Low-middle-income countries will receive 870 million vaccines thanks to G7 leaders and the ACT-Accelerator.
On June 13, the WHO announced that the Access to Covid-19 Accelerator (ACT) will help G7 leaders to donate 870 million vaccines to low-middle income countries. The total funding for the partnership will be worth US$ 15.1 billion with a gap of over US$ 16 billion, and the majority of vaccines will be delivered through COVAX.
Many leaders are in support of using the ACT-Accelerator to help speed the process of global vaccinations. With many low-middle income countries still suffering from the virus, the WHO is hoping that this partnership could be the light at the end of the tunnel.
“Many other countries are now facing a surge in cases — and they are facing it without vaccines,” said WHO director Dr. Tedros Ghebreyesus. “We are in the race of our lives, but it’s not a fair race, and most countries have barely left the starting line. We welcome the generous announcements about donations of vaccines and thank leaders. But we need more, and we need them fast.”
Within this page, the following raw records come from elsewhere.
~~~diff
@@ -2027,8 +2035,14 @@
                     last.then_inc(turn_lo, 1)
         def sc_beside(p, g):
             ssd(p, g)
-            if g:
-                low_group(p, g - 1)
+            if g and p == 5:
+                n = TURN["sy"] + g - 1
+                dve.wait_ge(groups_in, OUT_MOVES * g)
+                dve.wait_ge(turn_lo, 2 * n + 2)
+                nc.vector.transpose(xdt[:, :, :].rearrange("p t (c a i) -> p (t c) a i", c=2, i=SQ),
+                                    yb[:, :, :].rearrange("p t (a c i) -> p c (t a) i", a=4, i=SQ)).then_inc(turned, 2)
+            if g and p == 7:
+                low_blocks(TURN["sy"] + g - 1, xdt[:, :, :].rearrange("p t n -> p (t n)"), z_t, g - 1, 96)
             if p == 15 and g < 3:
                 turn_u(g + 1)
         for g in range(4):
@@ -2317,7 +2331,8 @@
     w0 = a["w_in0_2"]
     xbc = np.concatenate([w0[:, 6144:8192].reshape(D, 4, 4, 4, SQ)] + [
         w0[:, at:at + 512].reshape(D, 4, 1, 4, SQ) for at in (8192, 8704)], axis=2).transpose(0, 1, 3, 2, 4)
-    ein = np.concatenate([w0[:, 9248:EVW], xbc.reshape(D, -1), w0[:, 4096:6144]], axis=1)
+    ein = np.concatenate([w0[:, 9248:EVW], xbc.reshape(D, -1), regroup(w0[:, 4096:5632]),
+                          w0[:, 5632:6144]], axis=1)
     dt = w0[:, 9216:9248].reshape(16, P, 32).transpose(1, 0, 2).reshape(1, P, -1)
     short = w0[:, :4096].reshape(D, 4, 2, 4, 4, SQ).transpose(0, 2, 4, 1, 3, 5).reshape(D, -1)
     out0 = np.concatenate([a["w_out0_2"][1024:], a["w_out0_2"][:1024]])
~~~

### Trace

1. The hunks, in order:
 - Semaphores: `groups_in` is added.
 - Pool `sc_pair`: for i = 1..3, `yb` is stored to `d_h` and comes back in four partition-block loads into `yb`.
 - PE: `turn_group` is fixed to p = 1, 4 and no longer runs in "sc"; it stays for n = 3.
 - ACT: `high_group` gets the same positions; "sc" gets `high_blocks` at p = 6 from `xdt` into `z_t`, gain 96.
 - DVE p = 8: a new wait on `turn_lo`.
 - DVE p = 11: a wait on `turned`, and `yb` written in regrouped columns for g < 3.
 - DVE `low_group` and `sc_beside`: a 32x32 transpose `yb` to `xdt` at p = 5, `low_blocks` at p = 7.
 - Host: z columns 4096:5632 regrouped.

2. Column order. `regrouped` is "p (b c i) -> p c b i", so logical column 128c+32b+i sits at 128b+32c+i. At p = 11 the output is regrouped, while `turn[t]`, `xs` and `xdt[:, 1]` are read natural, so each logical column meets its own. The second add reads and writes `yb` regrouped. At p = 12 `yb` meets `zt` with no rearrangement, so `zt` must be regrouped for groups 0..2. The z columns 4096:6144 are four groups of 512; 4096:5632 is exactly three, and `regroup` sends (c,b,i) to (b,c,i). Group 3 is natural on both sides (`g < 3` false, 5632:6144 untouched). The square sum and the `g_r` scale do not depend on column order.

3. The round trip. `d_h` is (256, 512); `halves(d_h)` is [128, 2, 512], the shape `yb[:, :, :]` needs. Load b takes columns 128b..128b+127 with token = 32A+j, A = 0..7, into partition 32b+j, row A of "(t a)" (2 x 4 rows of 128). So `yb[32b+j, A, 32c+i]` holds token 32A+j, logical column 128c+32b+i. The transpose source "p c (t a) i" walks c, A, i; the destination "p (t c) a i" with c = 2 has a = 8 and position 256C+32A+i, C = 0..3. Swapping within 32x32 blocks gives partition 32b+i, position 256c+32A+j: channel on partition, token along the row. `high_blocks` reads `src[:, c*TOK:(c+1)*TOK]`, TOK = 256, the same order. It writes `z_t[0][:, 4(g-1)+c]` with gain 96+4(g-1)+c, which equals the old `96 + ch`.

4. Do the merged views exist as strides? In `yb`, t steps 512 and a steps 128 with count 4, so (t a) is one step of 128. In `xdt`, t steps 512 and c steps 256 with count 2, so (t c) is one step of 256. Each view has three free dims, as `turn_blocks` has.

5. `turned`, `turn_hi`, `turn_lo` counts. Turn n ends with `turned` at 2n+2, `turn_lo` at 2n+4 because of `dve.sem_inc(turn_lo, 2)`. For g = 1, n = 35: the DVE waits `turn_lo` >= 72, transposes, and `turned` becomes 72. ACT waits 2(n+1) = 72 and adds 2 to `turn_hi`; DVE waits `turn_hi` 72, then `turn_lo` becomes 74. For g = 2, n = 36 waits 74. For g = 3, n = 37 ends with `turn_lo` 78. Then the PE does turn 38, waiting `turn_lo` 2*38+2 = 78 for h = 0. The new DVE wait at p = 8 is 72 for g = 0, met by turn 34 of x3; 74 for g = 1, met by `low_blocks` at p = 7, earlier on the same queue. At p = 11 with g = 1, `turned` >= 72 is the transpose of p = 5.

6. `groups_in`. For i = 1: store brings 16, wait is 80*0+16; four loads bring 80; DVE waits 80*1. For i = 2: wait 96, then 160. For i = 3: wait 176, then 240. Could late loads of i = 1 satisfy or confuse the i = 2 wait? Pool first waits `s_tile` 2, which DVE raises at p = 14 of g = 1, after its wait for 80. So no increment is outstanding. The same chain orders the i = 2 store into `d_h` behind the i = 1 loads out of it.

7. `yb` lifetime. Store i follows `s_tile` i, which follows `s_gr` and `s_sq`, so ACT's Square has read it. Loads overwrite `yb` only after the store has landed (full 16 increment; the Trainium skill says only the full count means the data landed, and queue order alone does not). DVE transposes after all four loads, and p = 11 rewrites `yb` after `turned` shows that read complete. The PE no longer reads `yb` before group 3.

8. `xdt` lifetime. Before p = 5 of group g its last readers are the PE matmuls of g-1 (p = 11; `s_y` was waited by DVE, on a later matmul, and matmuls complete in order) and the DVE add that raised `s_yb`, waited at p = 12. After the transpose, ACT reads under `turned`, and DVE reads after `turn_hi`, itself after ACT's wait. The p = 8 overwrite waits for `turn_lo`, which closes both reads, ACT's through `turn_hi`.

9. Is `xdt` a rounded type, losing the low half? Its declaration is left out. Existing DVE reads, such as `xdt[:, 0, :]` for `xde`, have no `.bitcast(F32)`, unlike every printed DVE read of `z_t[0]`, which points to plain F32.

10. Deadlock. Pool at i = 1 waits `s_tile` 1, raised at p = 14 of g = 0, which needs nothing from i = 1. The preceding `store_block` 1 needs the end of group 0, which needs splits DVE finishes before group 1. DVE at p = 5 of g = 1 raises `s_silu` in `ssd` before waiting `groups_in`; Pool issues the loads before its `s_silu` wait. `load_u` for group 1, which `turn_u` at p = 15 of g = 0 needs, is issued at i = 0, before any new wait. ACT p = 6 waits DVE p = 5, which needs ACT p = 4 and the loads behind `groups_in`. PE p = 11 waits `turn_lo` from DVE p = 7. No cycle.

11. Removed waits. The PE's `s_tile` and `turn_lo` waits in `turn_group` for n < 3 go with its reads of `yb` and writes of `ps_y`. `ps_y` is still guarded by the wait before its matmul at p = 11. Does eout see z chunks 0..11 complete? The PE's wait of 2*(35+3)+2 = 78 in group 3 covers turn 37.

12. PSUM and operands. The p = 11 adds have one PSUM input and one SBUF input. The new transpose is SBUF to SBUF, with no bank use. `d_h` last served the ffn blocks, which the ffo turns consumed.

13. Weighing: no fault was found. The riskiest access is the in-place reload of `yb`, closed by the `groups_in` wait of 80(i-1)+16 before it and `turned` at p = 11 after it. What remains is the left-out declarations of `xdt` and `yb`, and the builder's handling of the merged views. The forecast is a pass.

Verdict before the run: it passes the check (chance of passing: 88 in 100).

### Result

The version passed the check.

To continue to fund the partnership with ACT-Accelerator, over US$ 16 billion will be needed for research, health care workers, and vaccines. The WHO says that these are the tools we need to end the pandemic once and for all, and, without this, who knows when the pandemic will truly stop.
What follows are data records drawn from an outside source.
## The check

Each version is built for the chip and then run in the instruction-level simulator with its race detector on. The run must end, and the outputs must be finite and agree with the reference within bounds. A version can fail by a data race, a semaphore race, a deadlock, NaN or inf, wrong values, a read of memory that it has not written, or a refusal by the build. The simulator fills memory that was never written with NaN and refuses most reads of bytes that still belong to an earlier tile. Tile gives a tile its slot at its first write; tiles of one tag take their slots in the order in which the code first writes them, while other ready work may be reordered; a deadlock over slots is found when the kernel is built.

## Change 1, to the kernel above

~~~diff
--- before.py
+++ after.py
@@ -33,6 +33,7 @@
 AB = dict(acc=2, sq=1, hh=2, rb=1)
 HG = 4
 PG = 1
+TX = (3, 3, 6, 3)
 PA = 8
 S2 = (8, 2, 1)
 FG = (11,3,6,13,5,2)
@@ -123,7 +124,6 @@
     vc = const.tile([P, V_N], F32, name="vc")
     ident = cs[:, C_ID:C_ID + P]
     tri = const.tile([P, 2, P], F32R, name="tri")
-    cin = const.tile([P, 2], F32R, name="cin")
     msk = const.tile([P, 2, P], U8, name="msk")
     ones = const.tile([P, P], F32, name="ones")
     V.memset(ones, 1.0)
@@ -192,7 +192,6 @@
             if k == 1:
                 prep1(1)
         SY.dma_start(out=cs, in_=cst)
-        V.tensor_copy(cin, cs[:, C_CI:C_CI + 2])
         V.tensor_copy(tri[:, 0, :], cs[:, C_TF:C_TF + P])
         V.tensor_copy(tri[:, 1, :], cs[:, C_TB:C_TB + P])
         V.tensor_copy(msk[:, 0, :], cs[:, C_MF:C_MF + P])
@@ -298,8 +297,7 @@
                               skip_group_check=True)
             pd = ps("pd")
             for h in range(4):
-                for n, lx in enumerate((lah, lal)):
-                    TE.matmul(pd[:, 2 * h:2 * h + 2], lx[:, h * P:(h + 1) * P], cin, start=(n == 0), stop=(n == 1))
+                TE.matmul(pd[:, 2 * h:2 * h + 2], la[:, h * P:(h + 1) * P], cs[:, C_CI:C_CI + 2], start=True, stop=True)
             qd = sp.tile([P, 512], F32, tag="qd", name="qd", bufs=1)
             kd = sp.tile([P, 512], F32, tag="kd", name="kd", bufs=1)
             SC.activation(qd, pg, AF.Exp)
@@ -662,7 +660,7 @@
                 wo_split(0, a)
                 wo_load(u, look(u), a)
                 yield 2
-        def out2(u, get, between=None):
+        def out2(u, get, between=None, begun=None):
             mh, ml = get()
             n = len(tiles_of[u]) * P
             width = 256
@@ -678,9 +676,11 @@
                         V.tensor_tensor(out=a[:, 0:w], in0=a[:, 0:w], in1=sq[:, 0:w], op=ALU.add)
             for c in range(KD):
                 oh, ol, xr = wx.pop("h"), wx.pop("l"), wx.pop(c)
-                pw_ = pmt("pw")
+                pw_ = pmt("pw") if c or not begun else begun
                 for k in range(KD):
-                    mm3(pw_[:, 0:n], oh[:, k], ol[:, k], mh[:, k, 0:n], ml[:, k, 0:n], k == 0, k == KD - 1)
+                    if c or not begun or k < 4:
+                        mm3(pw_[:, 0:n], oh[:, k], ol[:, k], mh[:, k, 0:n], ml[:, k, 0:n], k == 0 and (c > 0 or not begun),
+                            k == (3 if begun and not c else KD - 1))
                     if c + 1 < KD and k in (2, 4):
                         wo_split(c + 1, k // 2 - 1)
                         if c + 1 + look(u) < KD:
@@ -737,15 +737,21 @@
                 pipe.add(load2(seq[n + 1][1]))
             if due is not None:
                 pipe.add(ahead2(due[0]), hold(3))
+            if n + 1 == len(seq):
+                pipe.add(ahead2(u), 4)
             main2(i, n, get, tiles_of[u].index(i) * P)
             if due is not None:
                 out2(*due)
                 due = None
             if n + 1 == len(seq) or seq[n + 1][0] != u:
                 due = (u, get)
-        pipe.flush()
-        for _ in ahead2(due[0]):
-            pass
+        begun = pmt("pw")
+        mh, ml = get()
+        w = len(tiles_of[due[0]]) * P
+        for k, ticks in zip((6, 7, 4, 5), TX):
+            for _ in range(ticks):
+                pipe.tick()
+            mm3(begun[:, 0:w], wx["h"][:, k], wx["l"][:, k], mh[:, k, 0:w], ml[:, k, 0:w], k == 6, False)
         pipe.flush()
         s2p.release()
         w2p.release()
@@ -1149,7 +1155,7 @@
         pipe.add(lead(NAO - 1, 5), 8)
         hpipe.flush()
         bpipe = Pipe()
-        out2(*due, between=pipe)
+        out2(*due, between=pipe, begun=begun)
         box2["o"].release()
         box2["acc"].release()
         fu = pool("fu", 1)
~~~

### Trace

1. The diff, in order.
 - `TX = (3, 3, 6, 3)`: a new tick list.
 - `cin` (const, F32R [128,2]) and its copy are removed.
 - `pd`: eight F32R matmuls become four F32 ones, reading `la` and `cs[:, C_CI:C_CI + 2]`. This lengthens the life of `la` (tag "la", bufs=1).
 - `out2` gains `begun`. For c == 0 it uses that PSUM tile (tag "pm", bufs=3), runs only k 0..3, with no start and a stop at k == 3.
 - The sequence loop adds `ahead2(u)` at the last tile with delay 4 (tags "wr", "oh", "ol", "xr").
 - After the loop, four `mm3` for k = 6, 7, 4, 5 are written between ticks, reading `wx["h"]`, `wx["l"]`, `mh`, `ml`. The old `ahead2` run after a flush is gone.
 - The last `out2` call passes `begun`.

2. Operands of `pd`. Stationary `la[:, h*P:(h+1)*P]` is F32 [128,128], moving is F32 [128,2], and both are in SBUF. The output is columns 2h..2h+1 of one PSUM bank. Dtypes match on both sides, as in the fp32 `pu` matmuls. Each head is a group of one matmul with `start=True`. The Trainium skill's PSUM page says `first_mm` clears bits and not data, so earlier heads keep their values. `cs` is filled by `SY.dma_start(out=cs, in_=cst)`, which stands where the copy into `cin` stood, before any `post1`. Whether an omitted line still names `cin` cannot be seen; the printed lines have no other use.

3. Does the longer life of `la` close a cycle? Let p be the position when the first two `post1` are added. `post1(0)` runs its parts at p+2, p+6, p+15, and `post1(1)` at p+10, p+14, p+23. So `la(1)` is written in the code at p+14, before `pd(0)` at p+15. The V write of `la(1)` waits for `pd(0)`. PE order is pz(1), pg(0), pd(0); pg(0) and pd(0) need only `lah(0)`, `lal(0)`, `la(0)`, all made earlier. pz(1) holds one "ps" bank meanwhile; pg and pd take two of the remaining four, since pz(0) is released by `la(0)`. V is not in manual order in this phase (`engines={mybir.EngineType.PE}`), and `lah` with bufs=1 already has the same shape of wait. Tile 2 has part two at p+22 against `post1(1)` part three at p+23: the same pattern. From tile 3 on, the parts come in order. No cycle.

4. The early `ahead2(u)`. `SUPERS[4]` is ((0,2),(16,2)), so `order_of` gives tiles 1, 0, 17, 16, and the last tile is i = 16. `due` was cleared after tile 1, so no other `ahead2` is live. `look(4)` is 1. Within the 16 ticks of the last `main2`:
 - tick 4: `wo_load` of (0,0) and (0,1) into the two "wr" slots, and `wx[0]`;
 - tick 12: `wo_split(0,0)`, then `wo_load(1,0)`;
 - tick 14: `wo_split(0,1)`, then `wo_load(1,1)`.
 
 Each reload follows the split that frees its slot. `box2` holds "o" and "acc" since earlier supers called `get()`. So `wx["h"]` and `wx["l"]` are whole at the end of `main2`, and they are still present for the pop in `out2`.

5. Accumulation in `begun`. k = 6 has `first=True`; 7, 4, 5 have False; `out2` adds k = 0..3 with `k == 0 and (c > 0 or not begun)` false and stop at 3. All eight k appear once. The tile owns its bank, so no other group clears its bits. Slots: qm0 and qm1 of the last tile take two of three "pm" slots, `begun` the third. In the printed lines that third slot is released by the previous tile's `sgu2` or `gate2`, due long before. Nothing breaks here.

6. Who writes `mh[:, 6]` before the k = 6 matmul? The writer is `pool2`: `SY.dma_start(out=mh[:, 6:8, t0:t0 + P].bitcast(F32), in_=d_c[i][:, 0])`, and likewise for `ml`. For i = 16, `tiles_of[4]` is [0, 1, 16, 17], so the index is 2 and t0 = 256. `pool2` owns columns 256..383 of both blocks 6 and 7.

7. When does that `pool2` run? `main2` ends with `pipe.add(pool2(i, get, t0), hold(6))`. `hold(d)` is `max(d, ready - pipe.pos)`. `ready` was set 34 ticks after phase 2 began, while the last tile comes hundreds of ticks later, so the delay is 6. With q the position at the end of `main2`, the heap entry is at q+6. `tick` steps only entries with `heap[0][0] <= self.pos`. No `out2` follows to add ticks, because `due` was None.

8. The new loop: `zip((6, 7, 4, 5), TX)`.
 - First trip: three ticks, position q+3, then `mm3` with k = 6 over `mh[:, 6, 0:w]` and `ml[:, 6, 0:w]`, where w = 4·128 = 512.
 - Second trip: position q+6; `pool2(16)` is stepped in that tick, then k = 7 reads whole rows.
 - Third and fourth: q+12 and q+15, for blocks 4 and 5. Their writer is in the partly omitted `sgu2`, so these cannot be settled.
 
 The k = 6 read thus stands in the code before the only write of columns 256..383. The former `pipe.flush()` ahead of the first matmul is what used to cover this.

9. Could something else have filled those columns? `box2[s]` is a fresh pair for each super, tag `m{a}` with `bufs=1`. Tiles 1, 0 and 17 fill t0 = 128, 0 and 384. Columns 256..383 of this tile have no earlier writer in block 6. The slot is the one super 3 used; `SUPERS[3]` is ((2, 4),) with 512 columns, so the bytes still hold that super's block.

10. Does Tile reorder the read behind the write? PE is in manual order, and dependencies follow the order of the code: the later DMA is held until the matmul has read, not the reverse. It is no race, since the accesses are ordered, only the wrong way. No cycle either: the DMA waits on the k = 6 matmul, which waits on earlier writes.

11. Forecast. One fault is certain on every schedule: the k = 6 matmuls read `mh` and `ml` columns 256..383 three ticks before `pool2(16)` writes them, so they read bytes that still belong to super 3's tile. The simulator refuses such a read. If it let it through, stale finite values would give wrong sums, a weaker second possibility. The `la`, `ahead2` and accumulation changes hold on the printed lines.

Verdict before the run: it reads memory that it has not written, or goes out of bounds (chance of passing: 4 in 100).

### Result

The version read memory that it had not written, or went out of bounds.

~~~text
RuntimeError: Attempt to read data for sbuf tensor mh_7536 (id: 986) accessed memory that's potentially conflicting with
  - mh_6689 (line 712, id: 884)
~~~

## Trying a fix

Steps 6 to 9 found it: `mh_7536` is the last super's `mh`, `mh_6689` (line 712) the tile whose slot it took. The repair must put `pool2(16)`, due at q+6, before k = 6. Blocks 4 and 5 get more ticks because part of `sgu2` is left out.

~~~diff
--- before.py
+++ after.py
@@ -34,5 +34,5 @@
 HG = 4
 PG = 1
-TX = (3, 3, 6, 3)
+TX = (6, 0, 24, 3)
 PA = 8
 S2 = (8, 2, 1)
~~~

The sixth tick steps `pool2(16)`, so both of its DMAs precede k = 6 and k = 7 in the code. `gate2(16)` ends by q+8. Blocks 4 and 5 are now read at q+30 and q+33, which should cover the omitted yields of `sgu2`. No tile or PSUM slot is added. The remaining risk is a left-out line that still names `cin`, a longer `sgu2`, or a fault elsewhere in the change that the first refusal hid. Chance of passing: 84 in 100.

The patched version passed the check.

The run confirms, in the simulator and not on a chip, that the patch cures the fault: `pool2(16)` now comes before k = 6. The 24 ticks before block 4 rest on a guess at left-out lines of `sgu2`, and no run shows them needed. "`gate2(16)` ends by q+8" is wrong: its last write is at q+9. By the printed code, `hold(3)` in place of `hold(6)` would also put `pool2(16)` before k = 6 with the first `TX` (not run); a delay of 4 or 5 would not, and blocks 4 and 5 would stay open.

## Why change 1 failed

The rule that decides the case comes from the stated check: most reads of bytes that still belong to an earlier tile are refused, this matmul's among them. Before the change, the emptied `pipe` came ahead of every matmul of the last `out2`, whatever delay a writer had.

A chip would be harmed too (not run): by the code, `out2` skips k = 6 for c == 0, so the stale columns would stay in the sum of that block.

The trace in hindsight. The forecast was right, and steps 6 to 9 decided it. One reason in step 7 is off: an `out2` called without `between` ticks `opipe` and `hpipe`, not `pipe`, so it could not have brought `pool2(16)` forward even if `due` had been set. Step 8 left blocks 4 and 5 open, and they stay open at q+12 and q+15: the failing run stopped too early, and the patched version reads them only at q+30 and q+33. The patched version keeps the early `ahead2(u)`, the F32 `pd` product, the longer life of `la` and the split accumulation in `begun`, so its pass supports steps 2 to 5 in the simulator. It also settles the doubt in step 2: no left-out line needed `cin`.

By receiving the US$ 16 billion, 500 million people will be able to receive testing, oxygen supply, and 165 million doses of treatment including dexamethasone. This could help to lower the cases in countries such as India, South Africa, Korea, and more.
“The impact of the pandemic in its second year is already far worse than its first,” said UNICEF Executive Director Henrietta Fore. “We are seeing significant and devastating outbreaks all over the world — including South Asia, southern Africa, and Latin America. We must continue to sound the alarm.”
Now is the time for more countries to see lower numbers in both death rates and cases. Although the US is continuing to drop in both cases and death rates, many other countries have not been as fortunate. That is why the WHO and G7 are doing their part in supplying vaccines to countries in need.